Off the bat, Trials shouldn’t be unsigned. While the rest of their fellow Chicagoans get signed for what amounts to note-burping, Trials is a unique commodity in a city that has gone down the sludge tubes. (And no, we’re not referring to the recent plight of the city’s baseball and football teams…like DR has room to talk.) In the Shadows of Swords is the band’s sophomore album, the follow-up to 2011’s Witness to the Downfall, expanding upon the modern metal template already laid down two years ago.
Pro production, which automatically gives the album a listenable quality. Because the album is sonically adept, those crunchy alt-Machine Head rhythms popping up on “Believers in Black” are made a little bit crunchier, sure to revive those mid-90’s groove metal days. Quality melodic choices are hanging around too, like on the opening “Conjoined” or “With Only Sorrow Now,” a song that breaks up the flow rather nicely at the halfway mark.
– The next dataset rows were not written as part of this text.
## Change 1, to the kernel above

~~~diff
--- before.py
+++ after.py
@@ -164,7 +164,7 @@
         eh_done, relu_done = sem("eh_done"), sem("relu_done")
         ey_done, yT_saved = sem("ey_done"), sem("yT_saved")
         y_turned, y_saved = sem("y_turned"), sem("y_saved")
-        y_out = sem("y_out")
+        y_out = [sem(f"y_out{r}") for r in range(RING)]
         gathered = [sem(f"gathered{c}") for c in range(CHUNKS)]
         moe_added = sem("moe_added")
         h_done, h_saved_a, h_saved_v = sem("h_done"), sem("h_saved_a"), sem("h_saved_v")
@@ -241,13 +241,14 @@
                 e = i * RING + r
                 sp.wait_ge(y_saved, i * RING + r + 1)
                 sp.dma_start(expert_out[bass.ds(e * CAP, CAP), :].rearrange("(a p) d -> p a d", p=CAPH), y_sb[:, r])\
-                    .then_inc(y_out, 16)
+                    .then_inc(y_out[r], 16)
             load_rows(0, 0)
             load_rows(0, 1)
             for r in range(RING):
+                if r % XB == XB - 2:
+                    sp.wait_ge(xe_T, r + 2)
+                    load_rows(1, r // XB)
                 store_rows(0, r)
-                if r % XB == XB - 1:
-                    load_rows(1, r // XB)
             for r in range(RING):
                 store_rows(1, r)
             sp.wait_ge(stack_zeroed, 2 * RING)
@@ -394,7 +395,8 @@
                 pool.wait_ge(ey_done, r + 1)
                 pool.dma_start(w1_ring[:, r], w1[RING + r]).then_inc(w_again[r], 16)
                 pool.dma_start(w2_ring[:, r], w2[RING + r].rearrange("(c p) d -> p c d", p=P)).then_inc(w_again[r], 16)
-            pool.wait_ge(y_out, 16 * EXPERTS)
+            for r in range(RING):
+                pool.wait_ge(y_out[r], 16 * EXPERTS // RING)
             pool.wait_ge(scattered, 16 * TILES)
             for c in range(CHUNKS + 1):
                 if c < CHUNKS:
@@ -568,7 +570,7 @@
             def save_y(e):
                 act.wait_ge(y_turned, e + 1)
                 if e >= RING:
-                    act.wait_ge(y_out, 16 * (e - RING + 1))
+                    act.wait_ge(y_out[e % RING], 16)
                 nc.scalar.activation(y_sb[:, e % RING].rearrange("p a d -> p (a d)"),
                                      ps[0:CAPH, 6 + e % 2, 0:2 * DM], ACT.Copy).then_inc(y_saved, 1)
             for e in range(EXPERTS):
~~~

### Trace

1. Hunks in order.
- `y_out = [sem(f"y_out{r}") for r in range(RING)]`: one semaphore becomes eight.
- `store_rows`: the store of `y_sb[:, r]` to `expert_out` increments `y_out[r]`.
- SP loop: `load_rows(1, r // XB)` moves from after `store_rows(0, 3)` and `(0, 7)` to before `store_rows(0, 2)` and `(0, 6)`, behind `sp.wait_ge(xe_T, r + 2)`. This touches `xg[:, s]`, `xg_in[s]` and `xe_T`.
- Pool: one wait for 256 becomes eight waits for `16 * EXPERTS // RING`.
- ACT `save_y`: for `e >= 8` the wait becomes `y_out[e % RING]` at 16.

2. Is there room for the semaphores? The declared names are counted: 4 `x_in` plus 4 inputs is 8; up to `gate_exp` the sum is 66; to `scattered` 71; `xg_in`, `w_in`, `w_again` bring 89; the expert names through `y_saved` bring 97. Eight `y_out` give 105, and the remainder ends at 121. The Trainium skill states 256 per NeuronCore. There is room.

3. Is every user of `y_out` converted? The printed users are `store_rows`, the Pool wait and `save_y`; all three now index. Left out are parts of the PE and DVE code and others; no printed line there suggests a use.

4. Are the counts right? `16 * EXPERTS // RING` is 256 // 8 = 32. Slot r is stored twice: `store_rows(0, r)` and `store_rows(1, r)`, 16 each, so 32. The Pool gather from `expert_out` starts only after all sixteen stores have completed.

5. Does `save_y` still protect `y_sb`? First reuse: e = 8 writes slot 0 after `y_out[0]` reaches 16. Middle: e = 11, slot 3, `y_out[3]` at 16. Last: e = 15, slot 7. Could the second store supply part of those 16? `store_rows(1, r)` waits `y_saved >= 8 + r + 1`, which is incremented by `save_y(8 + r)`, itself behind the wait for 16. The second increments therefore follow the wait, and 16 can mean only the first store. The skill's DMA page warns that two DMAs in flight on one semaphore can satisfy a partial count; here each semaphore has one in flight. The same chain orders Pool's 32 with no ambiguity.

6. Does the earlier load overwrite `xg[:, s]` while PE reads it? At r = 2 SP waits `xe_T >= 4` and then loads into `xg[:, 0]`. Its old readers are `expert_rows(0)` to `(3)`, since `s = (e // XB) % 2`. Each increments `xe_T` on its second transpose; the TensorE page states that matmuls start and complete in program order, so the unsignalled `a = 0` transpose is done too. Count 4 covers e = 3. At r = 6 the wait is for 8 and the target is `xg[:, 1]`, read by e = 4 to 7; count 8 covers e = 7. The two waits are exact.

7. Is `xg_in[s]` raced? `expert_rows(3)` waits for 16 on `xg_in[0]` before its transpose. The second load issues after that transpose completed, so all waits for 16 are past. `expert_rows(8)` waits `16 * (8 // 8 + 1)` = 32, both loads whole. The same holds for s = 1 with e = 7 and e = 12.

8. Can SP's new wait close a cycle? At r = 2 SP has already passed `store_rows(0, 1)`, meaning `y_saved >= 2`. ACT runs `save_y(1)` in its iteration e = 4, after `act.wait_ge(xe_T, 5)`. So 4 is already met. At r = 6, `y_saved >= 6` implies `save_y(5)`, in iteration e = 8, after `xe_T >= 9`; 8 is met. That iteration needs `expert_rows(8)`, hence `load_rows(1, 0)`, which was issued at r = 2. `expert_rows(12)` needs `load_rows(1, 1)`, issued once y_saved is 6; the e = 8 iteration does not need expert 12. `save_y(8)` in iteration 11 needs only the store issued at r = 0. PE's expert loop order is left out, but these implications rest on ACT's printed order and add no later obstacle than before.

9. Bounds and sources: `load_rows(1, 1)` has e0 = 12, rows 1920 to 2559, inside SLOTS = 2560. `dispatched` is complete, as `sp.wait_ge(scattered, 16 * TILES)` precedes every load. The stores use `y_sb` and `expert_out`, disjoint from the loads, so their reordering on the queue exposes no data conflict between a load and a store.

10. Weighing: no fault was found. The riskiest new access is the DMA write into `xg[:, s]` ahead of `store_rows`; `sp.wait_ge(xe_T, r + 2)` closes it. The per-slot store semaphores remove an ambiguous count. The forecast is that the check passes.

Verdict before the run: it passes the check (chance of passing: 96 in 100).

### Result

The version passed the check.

The clean vocals that appear on “In the Misery Machine,” “All the Promises” and “Upon this Day” might be the only potential turn-off for straight-ahead thinkers, although Mark Sugar has a quality clean vocal template that neither offends or enthralls.
The accompanying cover of Judas Priest’s “Jawbreaker” adds some wily twists and turns to one of Priest’s more underrated jams, thus giving Trials even more points in the true metal department. In the Shadows of Swords is certainly worth a look if Burn My Eyes still gets you going, and you’ve grown to deaf to the relentless drone of sludge-core-whatever.